Equipment & Products

The CP Group acquired the company in 2003.

Recycling Today Staff April 22, 2014
The Nashville, Tenn.-based optical sorting equipment manufacturer MSS Inc. (formerly Magnetic Separation Systems) has announced its celebration of 40 years of developing and manufacturing optical sorting technologies, several of which are still use. 
 
The company was founded in 1974 by physicist Garry Kenny. In 1976, MSS released what it says is the first commercially successful eddy-current separator, the PULSORT, which was used to separate nonferrous materials from municipal waste. Subsequent products included the BottleSort for plastic bottle resin and color sorting and the PaperSort, the first commercially available optical paper sorter. 
 
Over the next four decades, MSS continued to optimize its equipment, the company says. The latest high-resolution sensors include the CIRRUS for near-infrared material sorting, the L-VIS for color and shape separation and the MetalSort for separating metals. 
 
“It is very unusual that a single company continually breaks ground as MSS does,” says Kenny. “By continually developing new technologies and exploring new applications, MSS has maintained its reputation as a leader in the optical sorting industry.” 
 
In 2003, MSS was acquired by the CP Group, a San Diego-based supplier of automated processing and sorting systems.
 
“In the 11 years since MSS joined the CP family of companies, we have continued that tradition of innovation," says Terry Schneider, CP Group COO and president. “The CP Group is committed to the highest standards of quality, and to offering our customers a variety of solutions and equipment.

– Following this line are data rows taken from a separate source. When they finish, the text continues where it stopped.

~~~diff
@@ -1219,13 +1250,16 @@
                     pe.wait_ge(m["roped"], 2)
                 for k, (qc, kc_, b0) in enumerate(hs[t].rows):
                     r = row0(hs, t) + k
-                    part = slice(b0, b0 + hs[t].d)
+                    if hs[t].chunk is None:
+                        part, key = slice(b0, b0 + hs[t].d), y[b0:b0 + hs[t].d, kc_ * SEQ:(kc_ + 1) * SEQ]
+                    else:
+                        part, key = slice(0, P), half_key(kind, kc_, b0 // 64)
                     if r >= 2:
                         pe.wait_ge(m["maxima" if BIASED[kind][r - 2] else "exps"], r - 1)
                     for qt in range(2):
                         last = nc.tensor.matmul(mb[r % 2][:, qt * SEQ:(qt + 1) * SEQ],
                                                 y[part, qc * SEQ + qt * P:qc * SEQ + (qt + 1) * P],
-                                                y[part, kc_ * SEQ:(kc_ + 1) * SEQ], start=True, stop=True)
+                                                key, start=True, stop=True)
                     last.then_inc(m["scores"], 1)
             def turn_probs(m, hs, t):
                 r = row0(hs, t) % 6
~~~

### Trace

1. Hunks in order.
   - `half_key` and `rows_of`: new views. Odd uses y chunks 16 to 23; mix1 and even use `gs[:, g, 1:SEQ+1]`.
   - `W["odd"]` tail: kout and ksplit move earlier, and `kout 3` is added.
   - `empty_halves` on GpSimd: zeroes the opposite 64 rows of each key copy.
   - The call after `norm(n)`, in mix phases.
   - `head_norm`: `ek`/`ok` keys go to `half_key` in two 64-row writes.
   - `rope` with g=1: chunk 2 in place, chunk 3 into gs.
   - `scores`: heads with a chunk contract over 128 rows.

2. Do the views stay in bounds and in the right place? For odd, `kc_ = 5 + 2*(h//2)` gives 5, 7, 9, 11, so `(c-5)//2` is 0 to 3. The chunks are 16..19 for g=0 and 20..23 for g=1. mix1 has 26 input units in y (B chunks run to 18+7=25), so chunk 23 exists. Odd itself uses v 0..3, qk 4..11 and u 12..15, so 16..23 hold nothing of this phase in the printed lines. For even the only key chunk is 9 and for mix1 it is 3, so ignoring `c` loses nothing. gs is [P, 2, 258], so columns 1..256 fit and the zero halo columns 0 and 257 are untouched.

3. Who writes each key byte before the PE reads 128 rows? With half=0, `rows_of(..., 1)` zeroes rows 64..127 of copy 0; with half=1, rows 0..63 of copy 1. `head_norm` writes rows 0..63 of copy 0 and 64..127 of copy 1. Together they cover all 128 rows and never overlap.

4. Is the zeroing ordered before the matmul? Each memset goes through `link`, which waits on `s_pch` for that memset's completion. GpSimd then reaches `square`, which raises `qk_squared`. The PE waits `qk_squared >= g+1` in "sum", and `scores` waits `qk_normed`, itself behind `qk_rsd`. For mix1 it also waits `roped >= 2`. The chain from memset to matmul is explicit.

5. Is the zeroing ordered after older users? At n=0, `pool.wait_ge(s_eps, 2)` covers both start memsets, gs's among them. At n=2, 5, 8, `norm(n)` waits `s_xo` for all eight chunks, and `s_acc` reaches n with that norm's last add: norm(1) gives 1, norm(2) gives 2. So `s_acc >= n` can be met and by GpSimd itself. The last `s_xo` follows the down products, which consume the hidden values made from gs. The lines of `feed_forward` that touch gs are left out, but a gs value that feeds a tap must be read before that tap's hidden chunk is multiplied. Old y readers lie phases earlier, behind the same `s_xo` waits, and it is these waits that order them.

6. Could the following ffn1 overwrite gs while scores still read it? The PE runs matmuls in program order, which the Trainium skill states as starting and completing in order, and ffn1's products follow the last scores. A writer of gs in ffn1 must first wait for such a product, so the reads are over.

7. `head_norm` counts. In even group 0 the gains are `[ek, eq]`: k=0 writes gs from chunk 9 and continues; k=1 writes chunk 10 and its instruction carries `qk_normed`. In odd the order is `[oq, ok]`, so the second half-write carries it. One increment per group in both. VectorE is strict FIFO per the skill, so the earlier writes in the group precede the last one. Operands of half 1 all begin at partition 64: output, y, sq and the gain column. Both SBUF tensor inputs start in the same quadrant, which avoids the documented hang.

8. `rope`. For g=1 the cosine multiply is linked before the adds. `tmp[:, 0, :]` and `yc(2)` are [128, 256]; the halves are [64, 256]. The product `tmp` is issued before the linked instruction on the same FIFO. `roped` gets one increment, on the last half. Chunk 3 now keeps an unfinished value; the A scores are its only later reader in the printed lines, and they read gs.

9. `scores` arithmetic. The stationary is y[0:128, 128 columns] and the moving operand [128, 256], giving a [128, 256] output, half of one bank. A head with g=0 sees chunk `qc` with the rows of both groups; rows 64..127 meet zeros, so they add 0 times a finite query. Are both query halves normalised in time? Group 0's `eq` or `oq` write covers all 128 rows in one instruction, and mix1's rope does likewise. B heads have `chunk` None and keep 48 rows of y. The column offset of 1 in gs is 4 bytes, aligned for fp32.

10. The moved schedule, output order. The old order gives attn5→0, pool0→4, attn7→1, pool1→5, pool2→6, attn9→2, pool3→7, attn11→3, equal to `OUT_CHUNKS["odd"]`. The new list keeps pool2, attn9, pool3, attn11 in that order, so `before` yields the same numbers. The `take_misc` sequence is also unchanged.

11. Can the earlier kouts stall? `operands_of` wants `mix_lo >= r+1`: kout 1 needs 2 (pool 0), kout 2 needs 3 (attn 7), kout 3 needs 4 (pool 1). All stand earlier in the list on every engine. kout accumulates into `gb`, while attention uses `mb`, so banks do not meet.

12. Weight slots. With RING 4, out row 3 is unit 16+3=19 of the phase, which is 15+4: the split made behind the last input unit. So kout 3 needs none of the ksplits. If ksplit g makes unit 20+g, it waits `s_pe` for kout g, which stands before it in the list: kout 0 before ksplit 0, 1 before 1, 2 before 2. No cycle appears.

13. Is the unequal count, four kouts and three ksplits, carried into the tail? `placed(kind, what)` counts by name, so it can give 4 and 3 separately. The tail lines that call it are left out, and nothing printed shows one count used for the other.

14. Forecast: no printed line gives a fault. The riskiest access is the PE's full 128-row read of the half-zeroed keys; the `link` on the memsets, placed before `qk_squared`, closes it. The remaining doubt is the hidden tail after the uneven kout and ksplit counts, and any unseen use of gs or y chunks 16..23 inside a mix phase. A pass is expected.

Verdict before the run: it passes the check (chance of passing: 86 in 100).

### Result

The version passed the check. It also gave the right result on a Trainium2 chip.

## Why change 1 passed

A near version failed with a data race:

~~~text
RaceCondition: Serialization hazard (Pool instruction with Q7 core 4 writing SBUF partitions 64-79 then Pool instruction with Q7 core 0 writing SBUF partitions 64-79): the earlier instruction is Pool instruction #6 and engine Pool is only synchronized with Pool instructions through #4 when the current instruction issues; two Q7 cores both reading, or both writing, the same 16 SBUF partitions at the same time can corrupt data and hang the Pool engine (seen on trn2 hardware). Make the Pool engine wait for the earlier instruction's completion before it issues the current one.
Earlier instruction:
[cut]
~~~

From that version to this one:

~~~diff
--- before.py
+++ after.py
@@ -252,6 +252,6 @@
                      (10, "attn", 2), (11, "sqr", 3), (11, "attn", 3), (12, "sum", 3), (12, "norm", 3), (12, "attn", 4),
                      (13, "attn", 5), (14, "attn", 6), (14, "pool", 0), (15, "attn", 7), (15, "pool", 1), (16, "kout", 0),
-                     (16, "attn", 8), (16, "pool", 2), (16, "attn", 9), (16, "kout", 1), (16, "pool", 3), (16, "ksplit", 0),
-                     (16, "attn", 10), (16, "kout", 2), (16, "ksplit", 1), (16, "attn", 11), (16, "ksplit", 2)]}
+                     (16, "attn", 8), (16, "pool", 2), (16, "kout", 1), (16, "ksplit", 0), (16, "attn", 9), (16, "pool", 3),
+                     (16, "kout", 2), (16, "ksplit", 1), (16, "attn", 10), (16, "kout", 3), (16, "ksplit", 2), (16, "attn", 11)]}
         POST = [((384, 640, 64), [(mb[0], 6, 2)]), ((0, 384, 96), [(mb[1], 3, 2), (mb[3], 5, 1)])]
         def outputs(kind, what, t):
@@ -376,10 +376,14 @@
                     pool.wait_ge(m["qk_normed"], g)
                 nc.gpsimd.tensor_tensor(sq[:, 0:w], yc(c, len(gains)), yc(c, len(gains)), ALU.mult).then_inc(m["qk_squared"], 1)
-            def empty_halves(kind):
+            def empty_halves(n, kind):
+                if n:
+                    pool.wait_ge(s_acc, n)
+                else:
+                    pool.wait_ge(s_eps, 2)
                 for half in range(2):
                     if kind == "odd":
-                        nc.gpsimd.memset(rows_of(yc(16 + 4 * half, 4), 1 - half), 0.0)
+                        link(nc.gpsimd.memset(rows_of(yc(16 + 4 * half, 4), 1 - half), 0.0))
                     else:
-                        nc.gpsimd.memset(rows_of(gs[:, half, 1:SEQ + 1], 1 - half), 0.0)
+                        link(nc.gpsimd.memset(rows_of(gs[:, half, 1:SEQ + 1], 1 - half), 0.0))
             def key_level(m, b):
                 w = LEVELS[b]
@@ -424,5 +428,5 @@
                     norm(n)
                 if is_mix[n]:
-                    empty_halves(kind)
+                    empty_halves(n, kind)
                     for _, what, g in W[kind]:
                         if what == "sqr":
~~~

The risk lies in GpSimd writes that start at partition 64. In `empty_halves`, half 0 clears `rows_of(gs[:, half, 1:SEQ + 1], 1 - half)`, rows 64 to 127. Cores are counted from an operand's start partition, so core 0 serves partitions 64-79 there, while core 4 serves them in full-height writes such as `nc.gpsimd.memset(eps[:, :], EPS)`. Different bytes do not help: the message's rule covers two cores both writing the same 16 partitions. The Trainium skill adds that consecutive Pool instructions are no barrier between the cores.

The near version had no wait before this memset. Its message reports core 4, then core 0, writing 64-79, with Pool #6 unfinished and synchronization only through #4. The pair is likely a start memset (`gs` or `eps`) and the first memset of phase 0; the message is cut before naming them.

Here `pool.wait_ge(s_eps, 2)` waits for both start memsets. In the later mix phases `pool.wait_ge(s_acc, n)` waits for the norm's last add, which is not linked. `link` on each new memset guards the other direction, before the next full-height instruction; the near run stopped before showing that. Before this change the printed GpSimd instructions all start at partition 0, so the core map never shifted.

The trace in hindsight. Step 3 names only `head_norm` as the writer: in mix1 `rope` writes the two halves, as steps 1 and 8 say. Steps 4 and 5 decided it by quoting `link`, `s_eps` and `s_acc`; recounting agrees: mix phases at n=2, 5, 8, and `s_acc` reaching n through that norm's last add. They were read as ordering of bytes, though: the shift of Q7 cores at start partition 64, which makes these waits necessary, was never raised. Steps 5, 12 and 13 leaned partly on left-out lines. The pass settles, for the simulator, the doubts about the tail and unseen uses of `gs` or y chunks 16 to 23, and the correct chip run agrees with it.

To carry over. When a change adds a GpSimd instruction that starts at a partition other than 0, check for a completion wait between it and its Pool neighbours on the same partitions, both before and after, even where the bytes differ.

The merging of MSS and CP has been the perfect match.”
 
The CP Group consists of five companies: CP Manufacturing, Krause Manufacturing, MSS, IPS Balers and Advanced MRF. The company engineers, manufactures and installs MRFs for single-stream, construction and demolition, municipal solid waste, commercial and industrial recycling, as well as front-end waste-to-energy systems and eWaste recycling.